Optimal length of buprenorphine treatment is a source of “very lively, active debate” among clinicians and researchers, said Erin Stringfellow, one of the study’s co-authors. Some urge patients to eventually wean off the opioid, but others believe it is best to continue a medication-assisted treatment plan indefinitely.

Still, the minimum recommended duration for buprenorphine treatment is six months, so all experts agreed: The treatment figures for all groups in 2020, the most recent available year, were far too low.

For white patients, the median treatment duration was about 53 days; for Black patients, about 44 days; and for Hispanic patients, less than 40.

“There’s no debate here. Fifty days is not long enough for anyone,” Dr. Stringfellow said.

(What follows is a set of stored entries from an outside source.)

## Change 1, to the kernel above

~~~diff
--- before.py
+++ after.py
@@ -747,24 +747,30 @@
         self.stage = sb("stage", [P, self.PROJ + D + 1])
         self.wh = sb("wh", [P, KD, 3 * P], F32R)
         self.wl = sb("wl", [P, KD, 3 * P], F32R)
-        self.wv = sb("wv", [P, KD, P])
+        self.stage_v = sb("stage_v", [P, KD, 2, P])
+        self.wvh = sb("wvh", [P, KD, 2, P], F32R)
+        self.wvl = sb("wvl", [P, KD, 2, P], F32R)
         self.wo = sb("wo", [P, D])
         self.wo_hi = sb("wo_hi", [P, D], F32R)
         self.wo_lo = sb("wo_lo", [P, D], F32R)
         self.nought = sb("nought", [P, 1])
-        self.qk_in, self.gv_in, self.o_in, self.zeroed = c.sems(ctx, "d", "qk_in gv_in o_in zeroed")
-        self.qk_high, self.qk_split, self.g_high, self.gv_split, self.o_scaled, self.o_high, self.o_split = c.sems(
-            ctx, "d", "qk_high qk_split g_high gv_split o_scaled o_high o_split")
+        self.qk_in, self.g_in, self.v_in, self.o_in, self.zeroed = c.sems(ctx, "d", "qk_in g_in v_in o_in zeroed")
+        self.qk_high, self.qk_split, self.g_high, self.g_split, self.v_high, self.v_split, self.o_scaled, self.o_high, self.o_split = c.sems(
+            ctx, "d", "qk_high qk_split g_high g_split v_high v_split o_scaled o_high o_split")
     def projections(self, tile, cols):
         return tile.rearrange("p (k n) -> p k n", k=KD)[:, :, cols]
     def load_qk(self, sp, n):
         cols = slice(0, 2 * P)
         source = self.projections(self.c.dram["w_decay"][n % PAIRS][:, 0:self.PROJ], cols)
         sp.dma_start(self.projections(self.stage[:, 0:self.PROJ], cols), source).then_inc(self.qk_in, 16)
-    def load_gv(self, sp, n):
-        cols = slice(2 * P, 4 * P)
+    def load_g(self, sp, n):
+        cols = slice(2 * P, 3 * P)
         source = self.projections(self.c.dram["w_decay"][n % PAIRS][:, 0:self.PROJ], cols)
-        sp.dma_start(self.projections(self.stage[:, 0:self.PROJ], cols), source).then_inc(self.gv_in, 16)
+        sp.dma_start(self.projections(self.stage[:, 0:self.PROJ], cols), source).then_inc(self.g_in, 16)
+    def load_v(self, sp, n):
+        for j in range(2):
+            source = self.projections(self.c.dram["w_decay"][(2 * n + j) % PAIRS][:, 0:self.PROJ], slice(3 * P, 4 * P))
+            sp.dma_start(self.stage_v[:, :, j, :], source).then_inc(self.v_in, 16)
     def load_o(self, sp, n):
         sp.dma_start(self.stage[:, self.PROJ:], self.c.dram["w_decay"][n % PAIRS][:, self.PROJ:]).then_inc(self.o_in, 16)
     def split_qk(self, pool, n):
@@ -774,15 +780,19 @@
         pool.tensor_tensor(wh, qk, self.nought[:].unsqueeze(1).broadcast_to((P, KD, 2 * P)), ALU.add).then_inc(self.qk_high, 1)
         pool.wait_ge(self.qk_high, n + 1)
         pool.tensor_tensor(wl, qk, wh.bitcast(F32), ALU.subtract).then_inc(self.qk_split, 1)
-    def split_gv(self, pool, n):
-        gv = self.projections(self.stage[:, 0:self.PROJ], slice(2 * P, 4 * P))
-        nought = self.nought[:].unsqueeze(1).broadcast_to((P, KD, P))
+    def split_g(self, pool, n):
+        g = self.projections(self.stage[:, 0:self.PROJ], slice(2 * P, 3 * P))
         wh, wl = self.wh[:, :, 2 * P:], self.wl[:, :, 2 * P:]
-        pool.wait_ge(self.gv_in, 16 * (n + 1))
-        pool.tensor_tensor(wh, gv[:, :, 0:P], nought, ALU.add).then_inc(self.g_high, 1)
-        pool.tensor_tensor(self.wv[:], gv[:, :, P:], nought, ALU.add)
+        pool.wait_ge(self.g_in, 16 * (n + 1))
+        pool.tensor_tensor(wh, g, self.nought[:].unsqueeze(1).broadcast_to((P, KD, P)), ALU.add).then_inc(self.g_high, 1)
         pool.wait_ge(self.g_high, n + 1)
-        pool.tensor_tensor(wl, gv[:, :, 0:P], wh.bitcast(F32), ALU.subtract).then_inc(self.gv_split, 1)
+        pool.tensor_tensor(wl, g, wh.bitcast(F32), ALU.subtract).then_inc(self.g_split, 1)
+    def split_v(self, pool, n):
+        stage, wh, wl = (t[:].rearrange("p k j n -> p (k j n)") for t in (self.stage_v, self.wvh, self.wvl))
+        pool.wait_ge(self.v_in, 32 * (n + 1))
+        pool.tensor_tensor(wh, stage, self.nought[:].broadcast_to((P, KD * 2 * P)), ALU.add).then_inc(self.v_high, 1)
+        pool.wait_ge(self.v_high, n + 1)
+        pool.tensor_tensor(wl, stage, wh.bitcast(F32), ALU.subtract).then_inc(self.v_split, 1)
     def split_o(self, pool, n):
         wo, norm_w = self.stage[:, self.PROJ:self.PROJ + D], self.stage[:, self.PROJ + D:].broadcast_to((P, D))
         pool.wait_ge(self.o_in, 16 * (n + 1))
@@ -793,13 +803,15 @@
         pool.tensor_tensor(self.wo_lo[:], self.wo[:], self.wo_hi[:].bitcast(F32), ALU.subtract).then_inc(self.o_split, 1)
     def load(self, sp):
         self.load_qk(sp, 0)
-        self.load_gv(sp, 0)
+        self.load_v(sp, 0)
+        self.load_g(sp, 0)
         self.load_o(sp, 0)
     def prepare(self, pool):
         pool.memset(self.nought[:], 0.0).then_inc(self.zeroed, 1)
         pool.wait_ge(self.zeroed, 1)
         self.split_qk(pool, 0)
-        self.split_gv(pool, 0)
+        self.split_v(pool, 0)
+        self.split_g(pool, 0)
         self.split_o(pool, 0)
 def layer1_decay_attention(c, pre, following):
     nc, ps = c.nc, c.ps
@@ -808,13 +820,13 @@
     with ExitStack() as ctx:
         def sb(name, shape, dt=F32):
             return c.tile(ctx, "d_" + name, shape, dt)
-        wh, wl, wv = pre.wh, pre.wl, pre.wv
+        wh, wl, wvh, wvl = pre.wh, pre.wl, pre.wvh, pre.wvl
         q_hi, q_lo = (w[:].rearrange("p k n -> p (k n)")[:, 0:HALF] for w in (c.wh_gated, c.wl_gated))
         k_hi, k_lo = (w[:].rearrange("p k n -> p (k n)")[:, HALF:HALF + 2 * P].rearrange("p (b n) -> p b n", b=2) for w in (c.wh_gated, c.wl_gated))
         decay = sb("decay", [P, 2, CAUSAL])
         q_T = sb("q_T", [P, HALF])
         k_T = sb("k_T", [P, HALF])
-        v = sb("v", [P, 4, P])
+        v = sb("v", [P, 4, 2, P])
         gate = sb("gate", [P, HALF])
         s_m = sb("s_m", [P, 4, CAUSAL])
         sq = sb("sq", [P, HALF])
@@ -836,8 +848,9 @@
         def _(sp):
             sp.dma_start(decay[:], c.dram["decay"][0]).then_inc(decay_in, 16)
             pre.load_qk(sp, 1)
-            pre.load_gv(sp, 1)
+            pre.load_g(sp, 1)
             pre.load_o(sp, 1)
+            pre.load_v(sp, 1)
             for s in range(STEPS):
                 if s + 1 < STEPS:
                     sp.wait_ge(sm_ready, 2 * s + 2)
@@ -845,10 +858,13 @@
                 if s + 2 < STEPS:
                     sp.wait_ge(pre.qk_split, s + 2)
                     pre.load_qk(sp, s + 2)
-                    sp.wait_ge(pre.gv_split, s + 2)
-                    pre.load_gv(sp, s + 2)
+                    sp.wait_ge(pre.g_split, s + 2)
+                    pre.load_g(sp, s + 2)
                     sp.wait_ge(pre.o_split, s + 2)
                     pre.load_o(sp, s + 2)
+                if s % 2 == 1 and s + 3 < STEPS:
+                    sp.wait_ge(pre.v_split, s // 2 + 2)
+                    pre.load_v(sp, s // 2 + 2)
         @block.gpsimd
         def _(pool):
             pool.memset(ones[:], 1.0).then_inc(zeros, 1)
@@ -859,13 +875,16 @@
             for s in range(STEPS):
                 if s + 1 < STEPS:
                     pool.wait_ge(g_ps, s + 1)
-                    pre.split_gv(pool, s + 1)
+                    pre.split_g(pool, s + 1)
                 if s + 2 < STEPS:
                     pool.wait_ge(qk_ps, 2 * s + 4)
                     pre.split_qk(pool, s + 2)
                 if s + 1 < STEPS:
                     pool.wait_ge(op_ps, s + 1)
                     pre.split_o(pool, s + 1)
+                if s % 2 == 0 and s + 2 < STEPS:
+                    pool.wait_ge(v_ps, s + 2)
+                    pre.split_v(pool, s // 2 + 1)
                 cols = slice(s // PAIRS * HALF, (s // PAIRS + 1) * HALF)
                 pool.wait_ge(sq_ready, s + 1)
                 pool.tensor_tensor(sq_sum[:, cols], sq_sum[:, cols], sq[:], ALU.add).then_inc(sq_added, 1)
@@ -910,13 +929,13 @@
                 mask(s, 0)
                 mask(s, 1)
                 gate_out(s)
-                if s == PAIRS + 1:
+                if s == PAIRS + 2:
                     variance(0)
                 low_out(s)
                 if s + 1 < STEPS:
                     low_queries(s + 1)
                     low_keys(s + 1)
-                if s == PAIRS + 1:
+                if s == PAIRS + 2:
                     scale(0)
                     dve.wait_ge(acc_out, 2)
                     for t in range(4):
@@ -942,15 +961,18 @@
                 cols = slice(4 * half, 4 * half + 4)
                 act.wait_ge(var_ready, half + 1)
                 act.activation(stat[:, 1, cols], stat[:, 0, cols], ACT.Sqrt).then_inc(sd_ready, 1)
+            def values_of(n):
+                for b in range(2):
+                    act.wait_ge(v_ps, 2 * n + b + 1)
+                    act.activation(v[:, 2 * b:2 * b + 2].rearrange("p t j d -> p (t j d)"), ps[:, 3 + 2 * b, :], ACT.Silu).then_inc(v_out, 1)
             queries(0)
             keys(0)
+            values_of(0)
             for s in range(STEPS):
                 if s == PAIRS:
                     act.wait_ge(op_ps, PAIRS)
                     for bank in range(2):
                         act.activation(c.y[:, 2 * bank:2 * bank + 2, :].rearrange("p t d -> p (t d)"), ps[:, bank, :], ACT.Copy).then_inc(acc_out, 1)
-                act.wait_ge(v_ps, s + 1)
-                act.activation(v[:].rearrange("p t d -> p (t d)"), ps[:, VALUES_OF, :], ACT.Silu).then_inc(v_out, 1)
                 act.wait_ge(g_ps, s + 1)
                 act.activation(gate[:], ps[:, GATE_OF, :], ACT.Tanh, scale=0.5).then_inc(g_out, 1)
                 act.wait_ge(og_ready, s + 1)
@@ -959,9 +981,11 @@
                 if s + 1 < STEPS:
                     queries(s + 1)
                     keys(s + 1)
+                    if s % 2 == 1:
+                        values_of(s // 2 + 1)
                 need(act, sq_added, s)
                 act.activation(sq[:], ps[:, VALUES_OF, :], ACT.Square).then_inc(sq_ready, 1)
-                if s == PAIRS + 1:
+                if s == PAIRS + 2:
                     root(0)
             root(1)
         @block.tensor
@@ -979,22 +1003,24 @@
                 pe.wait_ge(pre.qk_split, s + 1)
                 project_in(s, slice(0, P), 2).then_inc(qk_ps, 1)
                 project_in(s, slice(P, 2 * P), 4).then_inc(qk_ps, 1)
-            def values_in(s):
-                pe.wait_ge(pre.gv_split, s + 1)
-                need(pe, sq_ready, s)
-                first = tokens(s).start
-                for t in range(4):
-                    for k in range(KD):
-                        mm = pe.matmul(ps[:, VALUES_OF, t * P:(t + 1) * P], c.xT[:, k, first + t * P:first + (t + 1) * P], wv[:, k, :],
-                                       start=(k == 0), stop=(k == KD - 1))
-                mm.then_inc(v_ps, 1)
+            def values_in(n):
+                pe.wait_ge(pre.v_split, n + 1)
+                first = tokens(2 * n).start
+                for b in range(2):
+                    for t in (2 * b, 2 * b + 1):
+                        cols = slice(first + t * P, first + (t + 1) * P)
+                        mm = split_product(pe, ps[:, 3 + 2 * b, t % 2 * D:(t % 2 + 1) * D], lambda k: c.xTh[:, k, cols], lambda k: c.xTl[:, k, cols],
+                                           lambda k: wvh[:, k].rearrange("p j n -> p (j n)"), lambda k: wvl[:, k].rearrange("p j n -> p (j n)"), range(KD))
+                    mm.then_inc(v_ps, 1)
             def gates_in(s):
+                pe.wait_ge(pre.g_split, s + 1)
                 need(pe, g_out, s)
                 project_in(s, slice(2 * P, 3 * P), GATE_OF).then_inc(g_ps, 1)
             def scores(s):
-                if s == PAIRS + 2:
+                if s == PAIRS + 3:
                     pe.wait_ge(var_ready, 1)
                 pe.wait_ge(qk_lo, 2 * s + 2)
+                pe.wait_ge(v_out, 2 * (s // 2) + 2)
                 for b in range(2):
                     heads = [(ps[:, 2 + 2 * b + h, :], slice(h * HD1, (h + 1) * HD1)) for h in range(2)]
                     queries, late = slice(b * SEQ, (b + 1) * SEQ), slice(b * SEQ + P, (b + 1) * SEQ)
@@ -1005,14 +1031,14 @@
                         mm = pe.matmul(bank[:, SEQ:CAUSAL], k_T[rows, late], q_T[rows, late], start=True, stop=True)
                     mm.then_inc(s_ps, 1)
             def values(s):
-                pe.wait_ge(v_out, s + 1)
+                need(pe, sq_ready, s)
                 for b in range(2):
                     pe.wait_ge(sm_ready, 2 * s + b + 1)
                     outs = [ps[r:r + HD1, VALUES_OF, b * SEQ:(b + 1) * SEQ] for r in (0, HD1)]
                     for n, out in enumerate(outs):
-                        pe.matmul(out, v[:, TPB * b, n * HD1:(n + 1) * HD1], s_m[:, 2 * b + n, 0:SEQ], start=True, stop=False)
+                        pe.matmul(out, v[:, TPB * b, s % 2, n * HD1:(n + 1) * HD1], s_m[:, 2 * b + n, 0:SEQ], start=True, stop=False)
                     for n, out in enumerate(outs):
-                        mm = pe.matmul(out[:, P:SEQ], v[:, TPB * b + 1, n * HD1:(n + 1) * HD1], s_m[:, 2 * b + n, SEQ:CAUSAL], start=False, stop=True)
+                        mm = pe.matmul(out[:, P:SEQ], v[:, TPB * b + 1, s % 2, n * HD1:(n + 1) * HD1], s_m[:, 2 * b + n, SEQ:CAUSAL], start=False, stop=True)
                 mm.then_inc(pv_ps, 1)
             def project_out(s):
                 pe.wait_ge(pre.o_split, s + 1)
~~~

The study’s authors noted that the population coverage of the data source had increased over time, but that it was “very unlikely” that the shift had impacted the algorithm that revealed disparities, Dr. Jalali said. They acknowledged the analysis had a few key limitations, including how a prescription does not perfectly represent actual medication use.

But the findings “really do move the literature forward,” said Dr. Stein of the RAND Corporation, because “they come right out, and they say, ‘Listen, buprenorphine is one of the most effective treatment options we have.’ We can’t have minorities walking across that threshold for treatment, against all odds, and then not staying as long.”

“Bottom line, these types of disparities are likely going to translate into worse clinical outcomes,” he added. “That matters.”